A menina era uma gracinha. Bonita, sim, mas muito mais do que isso. Os beijinhos, o corpo dela grudadinho no dele... até acreditava que ela nunca tinha caído em conversinha de ônibus.
Não terminaram o que nem bem tinham começado. Depois de um ano com a menina, contou para os pais. Eles se descabelaram. A mãe só parou de reclamar quando ele ameaçou se mudar para um quarto. A namorada, ele não deixaria.
O jantar. A mãe caprichou. Isca de fígado, batatas e até pudim de leite de sobremesa. O pai, antes de chegar em casa, tomava uma cerveja (e só uma) no boteco do Tuiuti, na entrada da comunidade.
– Ouvi que já está tudo normalizado. Houve a troca de governo. O Código de Posturas será distribuído até sexta-feira. Nosso prefeito é o Morbidez. Era subgerente no Morro Soturno. O Tuiuti me disse que, além da experiência em gestão, é figura de bom trato. Não é de confronto com a polícia e mantém boas relações com a turma da lei.
A mãe, cabreira:
– E nossa vida, como vai ficar?
O filho, bem informado:
– Mãe, quem contrariar o cara vai morrer. Ele é como os outros. Vigia todo mundo, mas não se mete na vida de ninguém. É crente. Tem a mulher dele, não corre atrás da mulher dos outros. Os centros de umbanda é que deverão sair da favela em três dias.
O pai, sossegado:
– Não é com a gente. Parece que as coisas vão melhorar.
Conheceu a mulher, ambos com 20 anos. Ele ainda morava com a mãe numa casinha de vila pequena. A mãe morreu, ele vendeu a casa e comprou o terreno em que construiu o lugar onde vive até hoje. Uma casa ampla. Sentia orgulho da casa que construiu e do lar que formou.

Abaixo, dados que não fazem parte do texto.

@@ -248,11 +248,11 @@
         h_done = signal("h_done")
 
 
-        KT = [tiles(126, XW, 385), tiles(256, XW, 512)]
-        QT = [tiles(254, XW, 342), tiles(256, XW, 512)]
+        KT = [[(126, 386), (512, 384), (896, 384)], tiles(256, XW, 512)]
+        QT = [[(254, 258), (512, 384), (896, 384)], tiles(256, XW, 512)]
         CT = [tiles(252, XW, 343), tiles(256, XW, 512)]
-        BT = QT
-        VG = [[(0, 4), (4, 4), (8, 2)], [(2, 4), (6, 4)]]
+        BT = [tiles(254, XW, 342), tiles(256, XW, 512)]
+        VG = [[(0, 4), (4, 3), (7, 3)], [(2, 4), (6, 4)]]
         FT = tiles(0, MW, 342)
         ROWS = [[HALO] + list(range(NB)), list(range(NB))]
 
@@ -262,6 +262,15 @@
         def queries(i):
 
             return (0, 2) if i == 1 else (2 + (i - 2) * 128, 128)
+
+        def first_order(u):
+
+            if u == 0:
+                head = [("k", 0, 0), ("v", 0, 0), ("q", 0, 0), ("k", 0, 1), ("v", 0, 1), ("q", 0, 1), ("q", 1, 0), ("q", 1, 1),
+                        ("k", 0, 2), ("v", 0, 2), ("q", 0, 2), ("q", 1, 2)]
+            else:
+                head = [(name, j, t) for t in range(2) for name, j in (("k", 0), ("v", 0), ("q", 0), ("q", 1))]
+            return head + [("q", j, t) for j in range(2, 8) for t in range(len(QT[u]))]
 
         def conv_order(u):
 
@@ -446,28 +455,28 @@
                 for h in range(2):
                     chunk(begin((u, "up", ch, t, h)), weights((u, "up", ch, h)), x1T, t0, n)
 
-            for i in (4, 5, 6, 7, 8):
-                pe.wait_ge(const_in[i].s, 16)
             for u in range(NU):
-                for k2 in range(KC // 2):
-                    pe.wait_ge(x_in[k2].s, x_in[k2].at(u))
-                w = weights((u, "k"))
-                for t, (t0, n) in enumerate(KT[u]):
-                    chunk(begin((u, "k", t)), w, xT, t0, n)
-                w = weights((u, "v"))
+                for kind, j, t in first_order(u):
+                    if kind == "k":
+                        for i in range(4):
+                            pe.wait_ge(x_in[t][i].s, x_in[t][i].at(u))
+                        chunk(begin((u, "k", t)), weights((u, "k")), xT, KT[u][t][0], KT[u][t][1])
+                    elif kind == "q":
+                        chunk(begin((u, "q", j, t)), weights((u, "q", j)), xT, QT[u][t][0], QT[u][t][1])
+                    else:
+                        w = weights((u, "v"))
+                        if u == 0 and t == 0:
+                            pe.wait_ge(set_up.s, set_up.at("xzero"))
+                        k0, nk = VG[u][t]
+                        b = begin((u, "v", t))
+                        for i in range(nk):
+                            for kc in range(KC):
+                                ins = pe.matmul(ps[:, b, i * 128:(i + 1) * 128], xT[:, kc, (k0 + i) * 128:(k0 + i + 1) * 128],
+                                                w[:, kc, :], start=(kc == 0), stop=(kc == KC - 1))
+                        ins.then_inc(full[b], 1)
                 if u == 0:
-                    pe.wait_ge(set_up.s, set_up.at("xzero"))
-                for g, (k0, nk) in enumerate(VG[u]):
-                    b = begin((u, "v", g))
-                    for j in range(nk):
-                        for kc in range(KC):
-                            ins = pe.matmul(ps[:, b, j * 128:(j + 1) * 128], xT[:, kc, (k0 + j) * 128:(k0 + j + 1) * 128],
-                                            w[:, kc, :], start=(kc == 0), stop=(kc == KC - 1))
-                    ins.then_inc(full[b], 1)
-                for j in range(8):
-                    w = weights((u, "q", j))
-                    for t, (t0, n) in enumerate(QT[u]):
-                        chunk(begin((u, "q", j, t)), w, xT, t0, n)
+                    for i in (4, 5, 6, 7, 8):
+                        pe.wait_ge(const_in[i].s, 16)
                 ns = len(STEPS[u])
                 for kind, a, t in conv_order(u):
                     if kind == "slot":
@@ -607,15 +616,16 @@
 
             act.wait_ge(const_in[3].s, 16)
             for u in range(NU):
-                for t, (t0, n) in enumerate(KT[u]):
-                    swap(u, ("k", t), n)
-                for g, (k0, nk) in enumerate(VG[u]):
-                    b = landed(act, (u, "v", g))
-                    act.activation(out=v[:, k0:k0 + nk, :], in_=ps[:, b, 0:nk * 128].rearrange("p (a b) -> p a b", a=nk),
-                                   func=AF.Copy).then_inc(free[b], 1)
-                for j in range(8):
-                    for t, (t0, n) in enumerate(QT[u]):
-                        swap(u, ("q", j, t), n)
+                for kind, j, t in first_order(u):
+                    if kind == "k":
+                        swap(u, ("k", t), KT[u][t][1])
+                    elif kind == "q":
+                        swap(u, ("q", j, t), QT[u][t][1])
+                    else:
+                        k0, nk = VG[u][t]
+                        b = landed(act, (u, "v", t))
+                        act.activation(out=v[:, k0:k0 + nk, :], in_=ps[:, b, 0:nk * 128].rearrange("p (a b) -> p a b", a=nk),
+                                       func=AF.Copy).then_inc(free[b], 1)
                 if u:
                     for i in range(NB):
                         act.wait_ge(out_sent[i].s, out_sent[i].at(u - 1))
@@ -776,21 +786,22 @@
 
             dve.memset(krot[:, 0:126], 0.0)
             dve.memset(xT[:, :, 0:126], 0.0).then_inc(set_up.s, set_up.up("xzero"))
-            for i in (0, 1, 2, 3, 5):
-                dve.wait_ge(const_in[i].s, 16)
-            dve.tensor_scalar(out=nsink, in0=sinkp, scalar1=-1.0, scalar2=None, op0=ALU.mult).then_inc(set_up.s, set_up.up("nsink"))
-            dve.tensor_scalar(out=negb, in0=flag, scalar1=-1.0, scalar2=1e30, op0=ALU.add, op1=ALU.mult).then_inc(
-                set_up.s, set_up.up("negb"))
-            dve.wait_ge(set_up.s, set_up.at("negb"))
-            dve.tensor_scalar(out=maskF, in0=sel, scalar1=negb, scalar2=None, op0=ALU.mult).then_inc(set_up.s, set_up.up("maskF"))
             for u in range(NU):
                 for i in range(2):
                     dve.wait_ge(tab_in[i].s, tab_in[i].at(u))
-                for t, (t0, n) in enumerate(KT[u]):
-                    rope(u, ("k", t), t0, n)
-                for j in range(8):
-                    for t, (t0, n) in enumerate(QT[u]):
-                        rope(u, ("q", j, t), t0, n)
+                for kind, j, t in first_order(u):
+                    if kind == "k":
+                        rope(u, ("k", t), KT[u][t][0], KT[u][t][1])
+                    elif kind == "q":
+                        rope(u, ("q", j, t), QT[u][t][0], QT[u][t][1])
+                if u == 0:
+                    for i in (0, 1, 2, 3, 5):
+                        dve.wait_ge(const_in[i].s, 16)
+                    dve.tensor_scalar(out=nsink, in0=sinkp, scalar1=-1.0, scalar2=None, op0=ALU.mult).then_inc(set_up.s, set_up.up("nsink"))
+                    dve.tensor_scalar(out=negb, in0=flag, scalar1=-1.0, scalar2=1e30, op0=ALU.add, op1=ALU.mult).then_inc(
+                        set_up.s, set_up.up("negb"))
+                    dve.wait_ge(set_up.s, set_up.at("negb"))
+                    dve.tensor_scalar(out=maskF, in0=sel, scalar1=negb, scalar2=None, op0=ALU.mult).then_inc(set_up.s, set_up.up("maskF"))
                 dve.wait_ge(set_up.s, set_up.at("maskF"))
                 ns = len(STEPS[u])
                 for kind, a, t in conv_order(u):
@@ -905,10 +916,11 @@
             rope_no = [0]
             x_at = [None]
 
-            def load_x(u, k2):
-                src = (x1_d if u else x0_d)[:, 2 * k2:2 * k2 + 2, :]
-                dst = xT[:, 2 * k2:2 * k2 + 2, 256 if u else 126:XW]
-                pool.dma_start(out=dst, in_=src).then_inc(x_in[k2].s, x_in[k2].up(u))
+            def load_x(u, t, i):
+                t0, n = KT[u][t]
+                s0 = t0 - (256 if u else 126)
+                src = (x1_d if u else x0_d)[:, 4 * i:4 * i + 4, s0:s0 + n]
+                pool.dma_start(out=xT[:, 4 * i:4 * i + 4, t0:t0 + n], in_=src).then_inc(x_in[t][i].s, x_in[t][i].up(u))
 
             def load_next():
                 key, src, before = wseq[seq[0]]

Cinco anos depois de casado, veio o filho. A mulher sofreu muito na gravidez e quase morreu no parto. Resolveram parar naquele filho. Decisão acertada. O filho era ótimo. Nunca gostou de estudar, mas era trabalhador. Sempre foram bons amigos.
A casa, hoje, não valia muita coisa. Uma cidade mambembe cresceu ao lado dela. Traficantes vieram. Uns piores, outros melhores. A família adaptou-se. Seguia as regras
A mulher tinha duas irmãs e a mãe. Ele, ninguém. Só os dois.
O filho logo casaria. Dois anos de namoro. Ficaria bem. Amava a esposa. A esposa o amava. Sempre acatava as ordens dos prefeitos da favela. Andava olhando para o chão. Não o interessava ver rostos. Sua fraqueza: a cerveja no boteco. Talvez fosse bom parar com esse hábito.
Era um covarde. Sempre foi, mas não se sentia mal por isso. Sentia-se confortável sendo medroso. O medo, até certa medida, era apaziguador.
Pensava viver até os 80 anos. Poupava, pagava aposentadoria privada, descontava INSS. A velhice estava garantida. Precisava cuidar de chegar até lá. Talvez por isso, desde a manhã, uma preocupação sombreou sua mente sempre clara: Diguinho e Digão. Estavam passando no lugar errado, na hora errada. Nunca havia considerado o acaso.
Quando acordou no dia seguinte, depois do café com a família, foi ao banco e fez um seguro de vida em nome da mulher. O acaso não o surpreenderia.